SUPPLIED RECORDS START
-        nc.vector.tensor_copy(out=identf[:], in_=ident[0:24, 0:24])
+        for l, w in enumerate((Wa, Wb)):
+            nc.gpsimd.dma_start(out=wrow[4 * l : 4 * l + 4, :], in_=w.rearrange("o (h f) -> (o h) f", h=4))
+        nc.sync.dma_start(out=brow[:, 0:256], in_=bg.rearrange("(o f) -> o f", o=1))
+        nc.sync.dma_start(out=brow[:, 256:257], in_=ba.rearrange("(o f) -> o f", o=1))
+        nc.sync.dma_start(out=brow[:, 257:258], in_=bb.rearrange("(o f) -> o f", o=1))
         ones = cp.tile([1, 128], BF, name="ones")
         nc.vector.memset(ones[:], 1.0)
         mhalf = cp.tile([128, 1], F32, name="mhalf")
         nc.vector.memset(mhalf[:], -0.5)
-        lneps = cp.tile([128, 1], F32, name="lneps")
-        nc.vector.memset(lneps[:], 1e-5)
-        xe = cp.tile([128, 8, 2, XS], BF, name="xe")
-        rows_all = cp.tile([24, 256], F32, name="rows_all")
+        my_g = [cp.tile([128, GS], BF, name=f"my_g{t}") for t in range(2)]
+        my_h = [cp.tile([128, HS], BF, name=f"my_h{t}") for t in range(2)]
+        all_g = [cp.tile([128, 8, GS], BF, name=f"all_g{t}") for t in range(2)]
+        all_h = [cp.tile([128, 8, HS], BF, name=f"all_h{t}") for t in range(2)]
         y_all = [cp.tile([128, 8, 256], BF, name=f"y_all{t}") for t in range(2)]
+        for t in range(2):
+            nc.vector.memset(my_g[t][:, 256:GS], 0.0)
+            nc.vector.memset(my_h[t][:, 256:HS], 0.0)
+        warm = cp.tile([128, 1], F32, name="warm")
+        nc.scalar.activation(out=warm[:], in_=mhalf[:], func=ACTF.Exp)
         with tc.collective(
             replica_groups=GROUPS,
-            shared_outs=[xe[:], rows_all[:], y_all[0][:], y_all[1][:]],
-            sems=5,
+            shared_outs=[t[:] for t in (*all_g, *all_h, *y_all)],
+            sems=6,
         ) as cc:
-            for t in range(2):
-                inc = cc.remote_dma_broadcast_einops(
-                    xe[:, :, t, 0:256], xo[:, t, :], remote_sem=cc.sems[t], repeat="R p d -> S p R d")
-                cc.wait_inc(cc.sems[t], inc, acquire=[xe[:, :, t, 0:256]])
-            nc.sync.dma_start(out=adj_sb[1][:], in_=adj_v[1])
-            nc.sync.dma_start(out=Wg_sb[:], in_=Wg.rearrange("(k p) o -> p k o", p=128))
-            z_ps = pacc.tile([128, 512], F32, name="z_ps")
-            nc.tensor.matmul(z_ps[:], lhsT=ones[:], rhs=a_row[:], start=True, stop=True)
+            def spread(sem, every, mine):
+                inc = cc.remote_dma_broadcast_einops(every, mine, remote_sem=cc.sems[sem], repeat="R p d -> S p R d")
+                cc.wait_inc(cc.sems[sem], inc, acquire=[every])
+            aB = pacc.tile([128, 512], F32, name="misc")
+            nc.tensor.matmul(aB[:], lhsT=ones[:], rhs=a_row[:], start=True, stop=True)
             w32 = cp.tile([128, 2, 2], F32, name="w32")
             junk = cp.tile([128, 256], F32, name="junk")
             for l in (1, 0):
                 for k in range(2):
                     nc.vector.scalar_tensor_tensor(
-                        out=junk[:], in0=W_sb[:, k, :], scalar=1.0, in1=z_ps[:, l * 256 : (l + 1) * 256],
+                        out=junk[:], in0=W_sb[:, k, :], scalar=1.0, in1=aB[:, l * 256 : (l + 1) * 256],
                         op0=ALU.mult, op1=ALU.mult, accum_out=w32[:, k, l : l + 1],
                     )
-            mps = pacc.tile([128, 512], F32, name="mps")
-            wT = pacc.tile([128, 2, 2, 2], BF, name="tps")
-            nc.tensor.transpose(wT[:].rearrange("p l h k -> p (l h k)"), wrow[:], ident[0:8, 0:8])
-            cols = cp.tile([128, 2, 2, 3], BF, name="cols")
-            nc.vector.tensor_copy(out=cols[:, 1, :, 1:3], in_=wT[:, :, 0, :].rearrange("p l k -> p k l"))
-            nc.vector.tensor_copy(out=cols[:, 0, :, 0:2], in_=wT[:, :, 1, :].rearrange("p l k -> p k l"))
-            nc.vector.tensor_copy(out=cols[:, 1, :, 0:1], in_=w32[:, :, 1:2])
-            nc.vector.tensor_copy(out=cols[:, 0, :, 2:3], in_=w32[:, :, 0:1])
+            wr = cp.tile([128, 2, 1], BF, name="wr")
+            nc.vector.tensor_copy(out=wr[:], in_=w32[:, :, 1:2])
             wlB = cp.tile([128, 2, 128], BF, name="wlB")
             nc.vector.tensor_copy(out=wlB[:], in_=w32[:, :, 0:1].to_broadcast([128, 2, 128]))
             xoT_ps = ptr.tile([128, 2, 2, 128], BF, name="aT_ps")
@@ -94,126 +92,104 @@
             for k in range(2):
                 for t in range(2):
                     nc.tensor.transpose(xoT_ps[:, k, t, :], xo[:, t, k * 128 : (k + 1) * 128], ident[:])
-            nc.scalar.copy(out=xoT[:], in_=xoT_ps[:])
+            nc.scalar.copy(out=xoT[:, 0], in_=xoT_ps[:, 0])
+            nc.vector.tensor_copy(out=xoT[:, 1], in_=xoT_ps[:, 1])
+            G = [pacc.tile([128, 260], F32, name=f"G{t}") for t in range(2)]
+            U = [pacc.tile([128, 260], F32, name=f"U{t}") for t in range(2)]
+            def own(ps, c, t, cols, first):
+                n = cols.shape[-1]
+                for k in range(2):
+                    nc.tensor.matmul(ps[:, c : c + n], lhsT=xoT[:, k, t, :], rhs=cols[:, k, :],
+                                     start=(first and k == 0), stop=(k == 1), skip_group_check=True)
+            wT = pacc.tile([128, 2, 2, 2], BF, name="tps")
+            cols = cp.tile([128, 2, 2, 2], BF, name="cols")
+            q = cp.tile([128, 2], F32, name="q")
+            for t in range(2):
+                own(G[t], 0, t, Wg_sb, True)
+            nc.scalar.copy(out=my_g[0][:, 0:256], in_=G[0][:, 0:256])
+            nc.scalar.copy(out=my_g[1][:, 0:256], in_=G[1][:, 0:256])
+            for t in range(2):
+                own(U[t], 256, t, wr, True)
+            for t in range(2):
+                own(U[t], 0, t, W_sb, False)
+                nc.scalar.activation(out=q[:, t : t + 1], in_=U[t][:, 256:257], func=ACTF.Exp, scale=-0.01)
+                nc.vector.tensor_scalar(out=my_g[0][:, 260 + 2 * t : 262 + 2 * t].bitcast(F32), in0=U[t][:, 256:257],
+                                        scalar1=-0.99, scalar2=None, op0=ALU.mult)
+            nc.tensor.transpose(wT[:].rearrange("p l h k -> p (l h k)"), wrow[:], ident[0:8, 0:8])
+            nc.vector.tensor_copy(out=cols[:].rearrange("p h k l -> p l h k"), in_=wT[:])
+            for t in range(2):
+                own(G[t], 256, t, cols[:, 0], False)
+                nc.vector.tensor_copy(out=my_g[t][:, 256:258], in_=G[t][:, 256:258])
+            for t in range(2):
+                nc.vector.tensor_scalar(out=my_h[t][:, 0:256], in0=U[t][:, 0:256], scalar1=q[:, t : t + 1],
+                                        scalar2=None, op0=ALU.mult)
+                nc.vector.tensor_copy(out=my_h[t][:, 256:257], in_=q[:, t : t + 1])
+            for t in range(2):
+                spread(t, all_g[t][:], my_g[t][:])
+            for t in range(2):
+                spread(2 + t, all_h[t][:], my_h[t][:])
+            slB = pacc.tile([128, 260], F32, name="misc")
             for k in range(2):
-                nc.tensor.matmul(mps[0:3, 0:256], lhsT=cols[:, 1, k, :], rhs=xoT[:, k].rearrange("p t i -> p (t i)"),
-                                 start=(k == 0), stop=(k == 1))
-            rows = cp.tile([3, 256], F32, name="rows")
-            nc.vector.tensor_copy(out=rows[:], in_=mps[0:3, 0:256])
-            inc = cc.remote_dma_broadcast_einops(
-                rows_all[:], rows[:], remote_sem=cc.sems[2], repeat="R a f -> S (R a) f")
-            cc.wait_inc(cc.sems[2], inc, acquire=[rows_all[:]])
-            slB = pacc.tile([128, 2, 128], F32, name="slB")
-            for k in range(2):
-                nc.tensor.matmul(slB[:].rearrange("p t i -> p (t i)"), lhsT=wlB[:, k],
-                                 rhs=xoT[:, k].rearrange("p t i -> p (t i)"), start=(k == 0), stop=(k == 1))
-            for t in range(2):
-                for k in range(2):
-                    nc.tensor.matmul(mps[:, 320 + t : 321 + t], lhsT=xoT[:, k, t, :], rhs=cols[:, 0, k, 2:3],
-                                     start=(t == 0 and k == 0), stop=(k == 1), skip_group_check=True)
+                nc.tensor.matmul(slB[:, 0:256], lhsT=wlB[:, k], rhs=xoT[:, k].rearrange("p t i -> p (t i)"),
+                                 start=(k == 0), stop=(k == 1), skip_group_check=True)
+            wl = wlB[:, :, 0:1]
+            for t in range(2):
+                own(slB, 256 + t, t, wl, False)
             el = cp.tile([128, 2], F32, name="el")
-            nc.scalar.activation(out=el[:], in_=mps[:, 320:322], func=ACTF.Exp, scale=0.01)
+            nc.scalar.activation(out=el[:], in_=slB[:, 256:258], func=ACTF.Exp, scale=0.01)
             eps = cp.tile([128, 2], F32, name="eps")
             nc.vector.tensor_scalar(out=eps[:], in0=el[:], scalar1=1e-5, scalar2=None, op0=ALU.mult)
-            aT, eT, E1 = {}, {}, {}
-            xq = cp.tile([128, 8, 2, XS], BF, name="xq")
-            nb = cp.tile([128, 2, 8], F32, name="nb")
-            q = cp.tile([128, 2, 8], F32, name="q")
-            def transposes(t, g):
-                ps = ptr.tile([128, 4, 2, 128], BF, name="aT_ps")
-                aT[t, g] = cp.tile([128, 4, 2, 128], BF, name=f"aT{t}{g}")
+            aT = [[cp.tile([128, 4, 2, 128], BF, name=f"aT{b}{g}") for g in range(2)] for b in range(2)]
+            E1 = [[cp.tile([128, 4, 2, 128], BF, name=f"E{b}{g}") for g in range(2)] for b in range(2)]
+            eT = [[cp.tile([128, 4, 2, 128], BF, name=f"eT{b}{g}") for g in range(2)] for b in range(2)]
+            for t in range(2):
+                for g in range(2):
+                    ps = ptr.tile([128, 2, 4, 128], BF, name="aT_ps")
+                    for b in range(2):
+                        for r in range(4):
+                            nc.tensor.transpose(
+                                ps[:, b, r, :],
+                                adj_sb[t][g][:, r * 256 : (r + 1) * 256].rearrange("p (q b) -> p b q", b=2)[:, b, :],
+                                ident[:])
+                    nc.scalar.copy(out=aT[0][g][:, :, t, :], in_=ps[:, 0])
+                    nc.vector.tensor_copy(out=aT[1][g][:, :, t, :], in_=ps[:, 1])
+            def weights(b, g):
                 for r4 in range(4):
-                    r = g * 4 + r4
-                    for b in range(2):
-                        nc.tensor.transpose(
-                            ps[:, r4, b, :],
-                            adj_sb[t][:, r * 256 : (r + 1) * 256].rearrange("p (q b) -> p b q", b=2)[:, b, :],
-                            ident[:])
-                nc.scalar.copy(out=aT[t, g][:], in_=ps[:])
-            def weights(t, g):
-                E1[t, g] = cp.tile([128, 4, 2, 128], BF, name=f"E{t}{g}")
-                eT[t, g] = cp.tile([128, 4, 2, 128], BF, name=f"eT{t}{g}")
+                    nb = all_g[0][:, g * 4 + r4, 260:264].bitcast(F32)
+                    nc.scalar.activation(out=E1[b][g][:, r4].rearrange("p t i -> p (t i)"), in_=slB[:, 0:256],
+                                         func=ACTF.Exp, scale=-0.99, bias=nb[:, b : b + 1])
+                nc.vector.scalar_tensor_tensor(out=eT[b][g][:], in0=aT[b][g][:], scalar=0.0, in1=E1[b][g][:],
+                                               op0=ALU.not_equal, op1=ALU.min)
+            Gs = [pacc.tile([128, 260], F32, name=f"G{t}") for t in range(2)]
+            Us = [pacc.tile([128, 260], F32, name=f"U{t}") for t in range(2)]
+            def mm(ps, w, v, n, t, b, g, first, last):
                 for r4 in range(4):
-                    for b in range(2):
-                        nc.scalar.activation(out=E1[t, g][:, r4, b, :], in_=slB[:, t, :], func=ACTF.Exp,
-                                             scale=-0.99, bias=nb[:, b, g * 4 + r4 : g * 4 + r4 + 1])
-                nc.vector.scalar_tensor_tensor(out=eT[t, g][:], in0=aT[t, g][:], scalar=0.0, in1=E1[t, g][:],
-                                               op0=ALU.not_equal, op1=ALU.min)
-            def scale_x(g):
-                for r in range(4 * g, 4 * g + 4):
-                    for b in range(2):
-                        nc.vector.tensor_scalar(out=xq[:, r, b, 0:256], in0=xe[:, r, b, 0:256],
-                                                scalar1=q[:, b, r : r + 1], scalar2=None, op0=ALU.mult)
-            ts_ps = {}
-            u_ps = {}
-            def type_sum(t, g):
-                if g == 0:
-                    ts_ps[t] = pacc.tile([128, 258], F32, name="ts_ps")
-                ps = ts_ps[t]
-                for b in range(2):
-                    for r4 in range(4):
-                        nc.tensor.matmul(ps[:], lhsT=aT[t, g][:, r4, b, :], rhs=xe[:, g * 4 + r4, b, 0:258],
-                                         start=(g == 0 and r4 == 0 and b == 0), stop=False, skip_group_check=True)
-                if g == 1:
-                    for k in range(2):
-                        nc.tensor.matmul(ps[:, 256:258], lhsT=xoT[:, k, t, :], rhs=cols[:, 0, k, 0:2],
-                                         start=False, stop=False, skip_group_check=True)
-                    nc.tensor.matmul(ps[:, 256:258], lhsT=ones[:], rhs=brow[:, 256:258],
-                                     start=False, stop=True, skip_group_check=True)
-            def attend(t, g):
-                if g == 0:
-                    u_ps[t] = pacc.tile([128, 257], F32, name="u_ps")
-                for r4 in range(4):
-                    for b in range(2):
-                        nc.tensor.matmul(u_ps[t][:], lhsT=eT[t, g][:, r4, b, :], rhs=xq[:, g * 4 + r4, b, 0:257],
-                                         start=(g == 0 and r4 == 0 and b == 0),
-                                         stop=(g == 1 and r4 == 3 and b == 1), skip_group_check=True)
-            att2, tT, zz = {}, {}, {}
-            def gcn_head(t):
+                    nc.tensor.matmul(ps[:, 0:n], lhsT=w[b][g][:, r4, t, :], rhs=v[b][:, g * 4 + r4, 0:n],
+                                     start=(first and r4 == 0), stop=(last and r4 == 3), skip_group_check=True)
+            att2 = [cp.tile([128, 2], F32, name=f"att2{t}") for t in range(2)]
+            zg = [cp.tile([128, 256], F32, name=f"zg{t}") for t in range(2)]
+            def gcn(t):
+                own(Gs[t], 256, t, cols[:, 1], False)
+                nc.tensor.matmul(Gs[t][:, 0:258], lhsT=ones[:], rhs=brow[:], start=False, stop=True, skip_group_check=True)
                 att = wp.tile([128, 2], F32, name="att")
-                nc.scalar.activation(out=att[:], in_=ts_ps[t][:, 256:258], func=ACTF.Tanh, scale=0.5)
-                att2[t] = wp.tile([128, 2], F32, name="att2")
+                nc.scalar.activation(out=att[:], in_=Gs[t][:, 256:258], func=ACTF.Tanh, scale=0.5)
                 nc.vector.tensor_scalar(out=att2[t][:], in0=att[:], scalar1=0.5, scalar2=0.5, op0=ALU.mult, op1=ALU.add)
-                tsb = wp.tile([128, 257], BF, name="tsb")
SUPPLIED RECORDS END
* _TASK PROMPT_: Each line above holding the word "repeat" counts; reply with how many there are, only the number.

* _TASK SOLUTION_: 3